• _Data to process_:
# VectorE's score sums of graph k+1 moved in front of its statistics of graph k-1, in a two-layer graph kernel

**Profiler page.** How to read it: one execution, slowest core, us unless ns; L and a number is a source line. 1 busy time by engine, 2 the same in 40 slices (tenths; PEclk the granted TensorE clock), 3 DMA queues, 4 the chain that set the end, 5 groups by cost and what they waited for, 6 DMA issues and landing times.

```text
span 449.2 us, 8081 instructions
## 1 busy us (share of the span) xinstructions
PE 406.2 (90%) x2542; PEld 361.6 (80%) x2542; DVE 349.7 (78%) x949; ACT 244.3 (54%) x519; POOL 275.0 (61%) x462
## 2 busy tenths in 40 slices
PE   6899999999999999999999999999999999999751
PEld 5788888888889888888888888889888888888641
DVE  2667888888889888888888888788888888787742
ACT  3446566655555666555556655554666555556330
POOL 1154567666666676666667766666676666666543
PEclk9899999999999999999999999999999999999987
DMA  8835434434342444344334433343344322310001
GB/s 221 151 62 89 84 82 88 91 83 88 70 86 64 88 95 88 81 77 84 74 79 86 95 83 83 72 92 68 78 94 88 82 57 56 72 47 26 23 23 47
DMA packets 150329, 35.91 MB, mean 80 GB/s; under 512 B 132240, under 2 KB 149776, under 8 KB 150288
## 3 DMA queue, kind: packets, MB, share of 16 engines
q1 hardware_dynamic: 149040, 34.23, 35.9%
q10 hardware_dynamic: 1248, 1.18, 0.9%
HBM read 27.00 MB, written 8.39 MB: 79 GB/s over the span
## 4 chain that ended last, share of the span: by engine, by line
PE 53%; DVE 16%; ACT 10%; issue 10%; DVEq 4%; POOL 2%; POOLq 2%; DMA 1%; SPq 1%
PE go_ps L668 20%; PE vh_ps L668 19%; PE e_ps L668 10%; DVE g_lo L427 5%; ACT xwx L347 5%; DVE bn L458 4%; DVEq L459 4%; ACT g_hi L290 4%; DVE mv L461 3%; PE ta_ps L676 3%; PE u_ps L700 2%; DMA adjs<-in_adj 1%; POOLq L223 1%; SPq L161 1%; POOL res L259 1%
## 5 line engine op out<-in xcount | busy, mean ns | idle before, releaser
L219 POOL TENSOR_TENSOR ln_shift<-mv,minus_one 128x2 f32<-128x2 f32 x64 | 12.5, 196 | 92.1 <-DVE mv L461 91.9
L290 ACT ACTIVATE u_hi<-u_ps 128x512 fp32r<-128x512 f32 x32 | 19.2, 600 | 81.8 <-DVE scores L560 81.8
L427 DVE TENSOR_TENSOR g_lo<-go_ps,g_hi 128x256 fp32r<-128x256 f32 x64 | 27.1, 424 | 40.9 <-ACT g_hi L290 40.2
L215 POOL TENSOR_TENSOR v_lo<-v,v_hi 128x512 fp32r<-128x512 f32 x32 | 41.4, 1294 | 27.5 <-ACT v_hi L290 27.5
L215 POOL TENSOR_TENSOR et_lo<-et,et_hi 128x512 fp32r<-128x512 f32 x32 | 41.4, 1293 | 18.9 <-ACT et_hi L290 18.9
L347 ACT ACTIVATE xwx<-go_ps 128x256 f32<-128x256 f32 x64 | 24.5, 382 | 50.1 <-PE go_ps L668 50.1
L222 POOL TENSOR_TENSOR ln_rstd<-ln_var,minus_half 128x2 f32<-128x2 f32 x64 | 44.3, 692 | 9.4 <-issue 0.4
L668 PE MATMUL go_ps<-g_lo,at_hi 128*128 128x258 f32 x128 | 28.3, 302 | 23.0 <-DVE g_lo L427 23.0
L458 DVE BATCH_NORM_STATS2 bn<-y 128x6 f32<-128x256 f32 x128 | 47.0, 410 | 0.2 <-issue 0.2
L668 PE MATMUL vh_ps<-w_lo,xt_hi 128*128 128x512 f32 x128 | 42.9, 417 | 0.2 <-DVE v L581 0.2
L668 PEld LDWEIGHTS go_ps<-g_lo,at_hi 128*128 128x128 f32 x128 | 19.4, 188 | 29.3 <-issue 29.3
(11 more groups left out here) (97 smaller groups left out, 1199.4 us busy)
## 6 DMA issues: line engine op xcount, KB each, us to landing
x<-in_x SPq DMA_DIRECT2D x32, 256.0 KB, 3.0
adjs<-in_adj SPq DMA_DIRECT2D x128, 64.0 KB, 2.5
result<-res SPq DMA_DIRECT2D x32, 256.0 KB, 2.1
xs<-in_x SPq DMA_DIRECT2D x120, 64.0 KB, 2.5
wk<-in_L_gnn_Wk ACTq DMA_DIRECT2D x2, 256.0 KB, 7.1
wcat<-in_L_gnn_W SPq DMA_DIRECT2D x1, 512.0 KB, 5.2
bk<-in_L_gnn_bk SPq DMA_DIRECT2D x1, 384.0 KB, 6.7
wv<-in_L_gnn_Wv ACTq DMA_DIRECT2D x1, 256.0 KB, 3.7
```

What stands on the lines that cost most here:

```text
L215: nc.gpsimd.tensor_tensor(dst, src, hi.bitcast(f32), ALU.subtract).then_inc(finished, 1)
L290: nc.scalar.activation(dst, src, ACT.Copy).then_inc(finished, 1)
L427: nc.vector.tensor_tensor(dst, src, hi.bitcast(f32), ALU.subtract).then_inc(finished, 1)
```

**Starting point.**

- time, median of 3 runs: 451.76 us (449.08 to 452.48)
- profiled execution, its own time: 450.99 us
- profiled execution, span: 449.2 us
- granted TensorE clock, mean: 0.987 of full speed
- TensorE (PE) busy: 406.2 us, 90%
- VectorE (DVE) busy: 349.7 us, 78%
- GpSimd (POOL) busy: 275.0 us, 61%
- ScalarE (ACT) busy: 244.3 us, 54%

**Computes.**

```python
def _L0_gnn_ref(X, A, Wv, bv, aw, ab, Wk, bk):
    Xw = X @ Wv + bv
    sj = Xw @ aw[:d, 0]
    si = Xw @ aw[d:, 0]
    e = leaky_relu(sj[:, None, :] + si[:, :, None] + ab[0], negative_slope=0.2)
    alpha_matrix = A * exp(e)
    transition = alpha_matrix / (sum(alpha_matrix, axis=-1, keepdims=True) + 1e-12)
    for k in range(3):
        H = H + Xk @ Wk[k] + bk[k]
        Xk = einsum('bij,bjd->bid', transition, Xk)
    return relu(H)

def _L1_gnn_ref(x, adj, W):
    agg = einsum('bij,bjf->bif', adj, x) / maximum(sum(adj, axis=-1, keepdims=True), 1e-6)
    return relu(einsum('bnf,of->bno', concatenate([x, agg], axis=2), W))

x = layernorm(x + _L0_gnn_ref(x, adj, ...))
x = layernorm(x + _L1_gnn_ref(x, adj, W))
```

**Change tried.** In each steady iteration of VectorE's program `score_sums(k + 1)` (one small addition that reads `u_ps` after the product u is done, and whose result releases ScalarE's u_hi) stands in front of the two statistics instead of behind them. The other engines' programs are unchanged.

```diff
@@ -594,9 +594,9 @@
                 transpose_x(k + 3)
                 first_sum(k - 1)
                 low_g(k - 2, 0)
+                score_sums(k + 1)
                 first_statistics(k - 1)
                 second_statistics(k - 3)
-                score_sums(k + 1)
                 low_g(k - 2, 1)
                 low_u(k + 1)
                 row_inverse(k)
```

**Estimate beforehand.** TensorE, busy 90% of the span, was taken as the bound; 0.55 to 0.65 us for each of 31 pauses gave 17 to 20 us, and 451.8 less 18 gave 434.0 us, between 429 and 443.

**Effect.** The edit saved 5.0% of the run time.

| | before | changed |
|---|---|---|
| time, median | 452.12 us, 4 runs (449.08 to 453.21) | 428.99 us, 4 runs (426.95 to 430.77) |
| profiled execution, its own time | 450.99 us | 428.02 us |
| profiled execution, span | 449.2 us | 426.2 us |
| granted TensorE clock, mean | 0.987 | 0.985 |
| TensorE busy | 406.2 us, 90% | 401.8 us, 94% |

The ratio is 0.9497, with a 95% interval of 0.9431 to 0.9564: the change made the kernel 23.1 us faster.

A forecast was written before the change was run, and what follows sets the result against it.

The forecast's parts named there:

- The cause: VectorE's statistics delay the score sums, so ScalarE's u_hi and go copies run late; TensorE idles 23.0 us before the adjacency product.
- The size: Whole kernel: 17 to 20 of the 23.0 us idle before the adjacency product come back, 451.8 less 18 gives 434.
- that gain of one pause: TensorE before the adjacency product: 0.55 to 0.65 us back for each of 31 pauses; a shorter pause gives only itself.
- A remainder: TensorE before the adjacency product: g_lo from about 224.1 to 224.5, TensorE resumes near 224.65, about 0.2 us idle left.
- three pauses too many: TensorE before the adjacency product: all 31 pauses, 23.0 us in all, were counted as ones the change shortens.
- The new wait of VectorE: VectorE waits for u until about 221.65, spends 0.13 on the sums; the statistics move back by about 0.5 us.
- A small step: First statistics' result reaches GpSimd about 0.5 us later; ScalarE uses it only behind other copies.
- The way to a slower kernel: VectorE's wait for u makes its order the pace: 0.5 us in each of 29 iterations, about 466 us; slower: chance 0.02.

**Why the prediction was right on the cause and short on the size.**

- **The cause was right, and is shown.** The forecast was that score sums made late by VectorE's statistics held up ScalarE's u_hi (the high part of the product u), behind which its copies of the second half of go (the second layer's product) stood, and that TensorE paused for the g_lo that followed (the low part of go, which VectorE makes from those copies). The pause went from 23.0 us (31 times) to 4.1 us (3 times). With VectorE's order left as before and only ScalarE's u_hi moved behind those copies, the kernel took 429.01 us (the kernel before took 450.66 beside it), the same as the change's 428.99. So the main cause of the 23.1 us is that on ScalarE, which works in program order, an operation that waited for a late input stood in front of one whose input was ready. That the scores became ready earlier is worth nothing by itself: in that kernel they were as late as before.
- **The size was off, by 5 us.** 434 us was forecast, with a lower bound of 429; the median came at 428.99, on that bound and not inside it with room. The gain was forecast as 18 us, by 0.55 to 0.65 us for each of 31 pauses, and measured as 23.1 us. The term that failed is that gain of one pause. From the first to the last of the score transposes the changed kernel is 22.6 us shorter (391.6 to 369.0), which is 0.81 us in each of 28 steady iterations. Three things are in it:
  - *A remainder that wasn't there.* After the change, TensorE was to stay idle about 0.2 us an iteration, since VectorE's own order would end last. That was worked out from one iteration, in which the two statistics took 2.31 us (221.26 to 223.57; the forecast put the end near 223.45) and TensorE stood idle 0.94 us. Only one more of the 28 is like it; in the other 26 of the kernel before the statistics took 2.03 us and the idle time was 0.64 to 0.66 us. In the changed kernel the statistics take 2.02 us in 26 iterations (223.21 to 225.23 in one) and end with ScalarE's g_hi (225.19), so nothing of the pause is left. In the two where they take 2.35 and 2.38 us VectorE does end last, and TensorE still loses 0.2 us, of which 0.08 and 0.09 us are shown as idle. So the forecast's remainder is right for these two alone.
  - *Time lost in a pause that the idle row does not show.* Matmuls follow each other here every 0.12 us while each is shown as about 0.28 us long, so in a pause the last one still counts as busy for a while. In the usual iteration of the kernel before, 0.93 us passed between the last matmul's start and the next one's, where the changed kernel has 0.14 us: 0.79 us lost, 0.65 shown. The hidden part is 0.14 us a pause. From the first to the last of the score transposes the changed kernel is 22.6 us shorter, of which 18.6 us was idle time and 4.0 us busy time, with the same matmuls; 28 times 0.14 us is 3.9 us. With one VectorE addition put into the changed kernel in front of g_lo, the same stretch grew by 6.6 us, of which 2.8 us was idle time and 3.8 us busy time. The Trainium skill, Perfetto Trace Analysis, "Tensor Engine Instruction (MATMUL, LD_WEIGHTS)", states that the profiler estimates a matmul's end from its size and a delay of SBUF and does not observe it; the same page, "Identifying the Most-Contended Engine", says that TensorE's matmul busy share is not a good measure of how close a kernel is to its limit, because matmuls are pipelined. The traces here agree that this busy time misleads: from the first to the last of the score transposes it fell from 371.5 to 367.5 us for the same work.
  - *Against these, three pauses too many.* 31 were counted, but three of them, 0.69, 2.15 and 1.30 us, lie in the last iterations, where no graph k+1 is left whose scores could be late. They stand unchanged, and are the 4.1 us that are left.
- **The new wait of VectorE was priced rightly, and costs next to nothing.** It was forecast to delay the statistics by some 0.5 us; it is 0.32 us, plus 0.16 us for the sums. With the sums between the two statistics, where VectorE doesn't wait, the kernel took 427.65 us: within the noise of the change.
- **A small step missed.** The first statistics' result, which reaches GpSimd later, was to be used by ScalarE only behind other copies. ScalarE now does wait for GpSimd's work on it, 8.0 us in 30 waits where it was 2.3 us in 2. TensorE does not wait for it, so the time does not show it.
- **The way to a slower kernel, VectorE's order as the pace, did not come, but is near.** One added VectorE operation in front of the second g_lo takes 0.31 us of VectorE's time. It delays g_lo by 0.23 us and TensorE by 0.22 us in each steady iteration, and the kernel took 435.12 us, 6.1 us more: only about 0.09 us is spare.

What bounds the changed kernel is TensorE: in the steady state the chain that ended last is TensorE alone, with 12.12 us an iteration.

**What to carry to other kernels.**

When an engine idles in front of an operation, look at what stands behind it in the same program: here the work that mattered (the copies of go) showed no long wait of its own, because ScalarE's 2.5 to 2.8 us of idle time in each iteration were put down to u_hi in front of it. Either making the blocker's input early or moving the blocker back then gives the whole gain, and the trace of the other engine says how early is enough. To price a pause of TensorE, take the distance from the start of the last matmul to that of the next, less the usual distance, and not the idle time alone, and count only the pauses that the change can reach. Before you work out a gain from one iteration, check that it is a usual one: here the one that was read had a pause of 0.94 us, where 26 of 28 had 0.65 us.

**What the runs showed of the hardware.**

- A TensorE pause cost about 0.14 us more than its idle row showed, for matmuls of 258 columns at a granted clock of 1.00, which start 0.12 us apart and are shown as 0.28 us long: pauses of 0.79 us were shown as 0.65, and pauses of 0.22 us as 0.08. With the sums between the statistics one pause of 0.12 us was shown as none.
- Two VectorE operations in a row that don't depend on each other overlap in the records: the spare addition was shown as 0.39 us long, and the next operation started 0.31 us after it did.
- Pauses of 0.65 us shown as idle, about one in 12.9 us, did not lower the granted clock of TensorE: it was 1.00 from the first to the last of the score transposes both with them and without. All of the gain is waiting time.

• _Task details_: All that is wanted is an exact copy of the lines above from the one with "What stands on" through the one with "- profiled execution, span: 449.2 us", with both ends included.

• _Exercise response_:
What stands on the lines that cost most here:

```text
L215: nc.gpsimd.tensor_tensor(dst, src, hi.bitcast(f32), ALU.subtract).then_inc(finished, 1)
L290: nc.scalar.activation(dst, src, ACT.Copy).then_inc(finished, 1)
L427: nc.vector.tensor_tensor(dst, src, hi.bitcast(f32), ALU.subtract).then_inc(finished, 1)
```

**Starting point.**

- time, median of 3 runs: 451.76 us (449.08 to 452.48)
- profiled execution, its own time: 450.99 us
- profiled execution, span: 449.2 us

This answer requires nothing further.